Acompanhei-o uma vez nessa sutil, demorada, maquiavélica, desesperadora, incomparável operação. Leonardo entrou no bar, apertou a mão do português com o mais límpido de seus sorrisos, perguntou-lhe pela família, pelo Vasco, pela política de além-mar, por tudo que pudesse interessar à curiosidade de um bom taberneiro. Tinha um carro esperando-nos, escondido na esquina, mas procedia como se tivesse vindo para passar ali a tarde toda. Só depois de muito tempo indagou, distraído:
— O nosso amigo tem um bom uisquezinho?
— Tenho cá o White Label, o Cavalo Branco, o Black & White...
— Grandes marcas, grandes marcas, suspirou Leonardo; mas hoje em dia só um milionário pode beber coisa tão fina.
— Ainda tenho daquele que o senhor tem levado das outras vezes.
— Ah, sim, soluçou meu amigo, aquele uísque de pobre? É numa hora dessas que penso nas injustiças sociais, seu Joaquim.
— Mas o uísque não é bom?
— Uma cachaça melhorzinha, uma cachaça melhorzinha.
— Mas é barato, doutor.
— Barato?! O amigo está com imaginação de rico. Então acha barato uma garrafinha de cachaça por cem cruzeiros?
— Faço-lhe a noventa, pronto.
Tive vontade de tirar o dinheiro do bolso, pagar logo, ir-me embora, mas Leonardo fez um gesto para que me pacientasse, mudou novamente de assunto, comentou um acontecimento qualquer. Depois pediu para ver uma garrafa de outra marca, acariciando-a com as mãos e os olhos, suspirando: “Isto, sim, é uísque”! Em seguida, pegou com repugnância a marca extinta, a desejada, o “incomparável néctar”, e fez a sua oferta:
— Dou oitenta e cinco.
— Ora, doutor, que diferença irá fazer-lhe cinco cruzeiros?
— Pois faz, seu Joaquim, faz muito.
— Ora, leve, concluiu rendido o dono do boteco, já embrulhando um dos uísques mais puros e suaves de que já provei neste mundo imaturo e falsificado.
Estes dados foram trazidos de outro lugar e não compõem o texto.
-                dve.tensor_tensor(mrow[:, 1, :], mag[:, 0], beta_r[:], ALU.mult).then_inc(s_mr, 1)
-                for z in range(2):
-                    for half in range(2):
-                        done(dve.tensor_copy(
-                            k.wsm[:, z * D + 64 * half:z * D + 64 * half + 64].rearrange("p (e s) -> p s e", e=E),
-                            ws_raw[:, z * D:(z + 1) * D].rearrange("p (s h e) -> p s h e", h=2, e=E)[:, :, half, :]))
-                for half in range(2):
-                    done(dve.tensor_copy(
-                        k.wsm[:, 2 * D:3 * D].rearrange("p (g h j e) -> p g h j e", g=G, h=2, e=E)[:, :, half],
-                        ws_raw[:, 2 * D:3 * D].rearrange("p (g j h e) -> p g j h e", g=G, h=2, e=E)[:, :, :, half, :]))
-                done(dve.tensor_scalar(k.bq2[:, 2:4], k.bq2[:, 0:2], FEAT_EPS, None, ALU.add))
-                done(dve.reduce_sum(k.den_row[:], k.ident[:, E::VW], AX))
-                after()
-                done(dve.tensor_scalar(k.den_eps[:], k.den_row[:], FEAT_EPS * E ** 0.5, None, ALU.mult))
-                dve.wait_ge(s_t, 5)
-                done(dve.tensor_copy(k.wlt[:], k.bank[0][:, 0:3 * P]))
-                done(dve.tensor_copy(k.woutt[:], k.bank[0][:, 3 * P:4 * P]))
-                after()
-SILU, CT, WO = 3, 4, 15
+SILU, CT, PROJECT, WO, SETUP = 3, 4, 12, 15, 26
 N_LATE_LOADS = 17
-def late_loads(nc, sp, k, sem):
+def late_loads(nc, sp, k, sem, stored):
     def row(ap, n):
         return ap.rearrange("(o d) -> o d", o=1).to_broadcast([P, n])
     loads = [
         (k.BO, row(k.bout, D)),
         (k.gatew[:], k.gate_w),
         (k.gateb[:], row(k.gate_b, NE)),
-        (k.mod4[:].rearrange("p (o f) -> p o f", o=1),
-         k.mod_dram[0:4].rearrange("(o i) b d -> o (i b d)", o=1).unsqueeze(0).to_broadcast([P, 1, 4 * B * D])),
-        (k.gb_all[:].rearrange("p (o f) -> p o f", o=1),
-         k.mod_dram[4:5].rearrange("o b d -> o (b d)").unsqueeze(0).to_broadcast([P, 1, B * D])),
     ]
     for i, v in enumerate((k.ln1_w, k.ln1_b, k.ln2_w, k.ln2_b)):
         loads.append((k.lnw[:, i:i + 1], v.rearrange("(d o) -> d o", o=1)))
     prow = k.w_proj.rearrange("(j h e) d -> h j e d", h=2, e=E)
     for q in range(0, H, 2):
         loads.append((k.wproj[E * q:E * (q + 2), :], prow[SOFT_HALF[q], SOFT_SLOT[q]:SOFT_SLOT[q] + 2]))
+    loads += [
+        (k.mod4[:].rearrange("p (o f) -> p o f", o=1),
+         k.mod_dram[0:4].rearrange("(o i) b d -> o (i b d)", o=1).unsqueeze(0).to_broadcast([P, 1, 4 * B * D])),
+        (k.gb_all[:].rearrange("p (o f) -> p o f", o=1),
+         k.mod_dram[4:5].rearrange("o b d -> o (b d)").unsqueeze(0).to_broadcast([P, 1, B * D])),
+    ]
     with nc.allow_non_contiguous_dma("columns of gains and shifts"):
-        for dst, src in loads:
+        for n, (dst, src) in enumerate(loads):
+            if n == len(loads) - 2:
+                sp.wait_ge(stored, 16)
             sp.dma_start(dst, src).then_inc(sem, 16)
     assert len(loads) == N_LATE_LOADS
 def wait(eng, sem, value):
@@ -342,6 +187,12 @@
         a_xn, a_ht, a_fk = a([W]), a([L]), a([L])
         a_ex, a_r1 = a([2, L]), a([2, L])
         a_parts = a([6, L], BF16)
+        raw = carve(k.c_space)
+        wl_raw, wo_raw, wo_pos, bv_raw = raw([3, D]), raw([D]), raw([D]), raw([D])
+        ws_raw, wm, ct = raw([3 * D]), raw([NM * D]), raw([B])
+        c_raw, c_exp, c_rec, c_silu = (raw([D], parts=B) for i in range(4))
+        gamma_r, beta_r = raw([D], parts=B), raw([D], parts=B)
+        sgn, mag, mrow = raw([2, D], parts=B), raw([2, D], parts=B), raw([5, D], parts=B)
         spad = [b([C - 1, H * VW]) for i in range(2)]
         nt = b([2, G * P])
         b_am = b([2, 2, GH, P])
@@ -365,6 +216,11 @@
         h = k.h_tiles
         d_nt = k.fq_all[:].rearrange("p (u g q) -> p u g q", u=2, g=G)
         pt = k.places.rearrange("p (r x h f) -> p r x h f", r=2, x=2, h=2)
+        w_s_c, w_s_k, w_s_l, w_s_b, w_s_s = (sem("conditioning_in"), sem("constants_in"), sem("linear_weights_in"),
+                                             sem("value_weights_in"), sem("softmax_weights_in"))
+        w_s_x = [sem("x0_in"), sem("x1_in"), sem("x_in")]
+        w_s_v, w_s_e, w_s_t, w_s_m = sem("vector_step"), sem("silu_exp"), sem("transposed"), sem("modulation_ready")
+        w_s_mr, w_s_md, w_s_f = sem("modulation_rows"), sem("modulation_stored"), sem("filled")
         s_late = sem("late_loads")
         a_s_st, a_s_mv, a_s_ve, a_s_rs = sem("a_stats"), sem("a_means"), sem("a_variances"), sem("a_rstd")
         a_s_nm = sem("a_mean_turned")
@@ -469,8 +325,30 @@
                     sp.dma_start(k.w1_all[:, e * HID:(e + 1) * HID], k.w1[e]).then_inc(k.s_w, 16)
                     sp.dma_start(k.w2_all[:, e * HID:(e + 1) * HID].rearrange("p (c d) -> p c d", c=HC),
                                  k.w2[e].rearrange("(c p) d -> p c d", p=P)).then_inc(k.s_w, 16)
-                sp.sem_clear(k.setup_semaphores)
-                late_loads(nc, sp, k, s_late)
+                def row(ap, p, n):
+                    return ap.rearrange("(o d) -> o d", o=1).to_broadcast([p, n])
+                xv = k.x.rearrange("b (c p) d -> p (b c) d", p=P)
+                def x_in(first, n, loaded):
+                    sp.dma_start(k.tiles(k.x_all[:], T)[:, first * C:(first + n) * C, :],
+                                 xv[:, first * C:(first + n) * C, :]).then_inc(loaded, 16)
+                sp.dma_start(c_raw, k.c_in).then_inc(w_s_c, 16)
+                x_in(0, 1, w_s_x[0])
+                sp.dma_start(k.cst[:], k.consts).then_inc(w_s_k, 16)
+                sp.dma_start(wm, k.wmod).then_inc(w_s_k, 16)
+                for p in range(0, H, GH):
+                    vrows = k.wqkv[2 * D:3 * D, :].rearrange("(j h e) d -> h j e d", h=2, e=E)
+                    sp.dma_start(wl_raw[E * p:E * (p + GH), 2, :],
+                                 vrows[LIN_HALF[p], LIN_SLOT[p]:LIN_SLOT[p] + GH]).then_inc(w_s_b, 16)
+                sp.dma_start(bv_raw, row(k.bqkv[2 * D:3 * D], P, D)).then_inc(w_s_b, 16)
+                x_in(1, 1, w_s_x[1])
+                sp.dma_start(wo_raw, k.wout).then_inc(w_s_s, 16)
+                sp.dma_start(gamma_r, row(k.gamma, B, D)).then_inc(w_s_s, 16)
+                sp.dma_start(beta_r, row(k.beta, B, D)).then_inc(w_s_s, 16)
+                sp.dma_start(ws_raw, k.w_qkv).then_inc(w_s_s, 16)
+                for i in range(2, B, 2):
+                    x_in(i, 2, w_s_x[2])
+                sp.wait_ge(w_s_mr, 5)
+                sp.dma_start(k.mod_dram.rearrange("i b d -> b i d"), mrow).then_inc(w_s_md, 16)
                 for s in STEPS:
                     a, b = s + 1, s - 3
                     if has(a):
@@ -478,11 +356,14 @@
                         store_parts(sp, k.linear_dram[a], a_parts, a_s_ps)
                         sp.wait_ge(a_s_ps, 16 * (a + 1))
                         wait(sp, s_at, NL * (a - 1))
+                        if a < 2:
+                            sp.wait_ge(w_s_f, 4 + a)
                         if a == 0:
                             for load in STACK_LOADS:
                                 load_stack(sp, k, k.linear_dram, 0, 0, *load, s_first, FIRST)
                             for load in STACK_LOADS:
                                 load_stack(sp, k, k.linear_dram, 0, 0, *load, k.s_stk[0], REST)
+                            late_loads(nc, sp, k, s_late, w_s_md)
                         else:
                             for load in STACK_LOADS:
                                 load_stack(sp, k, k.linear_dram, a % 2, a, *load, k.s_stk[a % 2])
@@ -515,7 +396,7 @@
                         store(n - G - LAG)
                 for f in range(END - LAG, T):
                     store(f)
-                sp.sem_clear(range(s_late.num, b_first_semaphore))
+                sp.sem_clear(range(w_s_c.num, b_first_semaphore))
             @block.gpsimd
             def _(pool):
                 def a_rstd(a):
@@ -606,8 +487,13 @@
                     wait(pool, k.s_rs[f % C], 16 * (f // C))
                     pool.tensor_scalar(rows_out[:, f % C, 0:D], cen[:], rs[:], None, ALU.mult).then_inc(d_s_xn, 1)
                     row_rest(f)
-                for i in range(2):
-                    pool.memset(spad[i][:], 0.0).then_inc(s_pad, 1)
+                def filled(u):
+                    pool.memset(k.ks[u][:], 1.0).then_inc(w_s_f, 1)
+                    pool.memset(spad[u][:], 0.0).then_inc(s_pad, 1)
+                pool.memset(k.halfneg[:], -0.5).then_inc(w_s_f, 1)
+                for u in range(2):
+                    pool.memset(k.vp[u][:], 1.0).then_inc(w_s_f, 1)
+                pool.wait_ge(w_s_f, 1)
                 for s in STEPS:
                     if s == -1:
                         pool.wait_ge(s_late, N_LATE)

À saída, Leonardo sorriu-me discretamente: “Tem de ser assim, meu velho”.
Não por sovinice; o que lhe dava prazer era o trabalho técnico de comprar barato. Fazia tudo por amor à técnica. Ainda nessa mesma tarde, por exemplo, mandou o motorista passar pelo cemitério São João Batista, entrou em uma casa de flores, escolheu minuciosamente um buquê. Estranhei que ele comprasse flores no cemitério para uma festa de gente não muito viva, mas morta também não. Olhou-me com superioridade e experiência:
— É porque sou casado.
— I beg your pardon?
— Claro, velhinho, claro, se sou visto aqui comprando flores, que amiga de minha mulher iria duvidar que não vou a um funeral?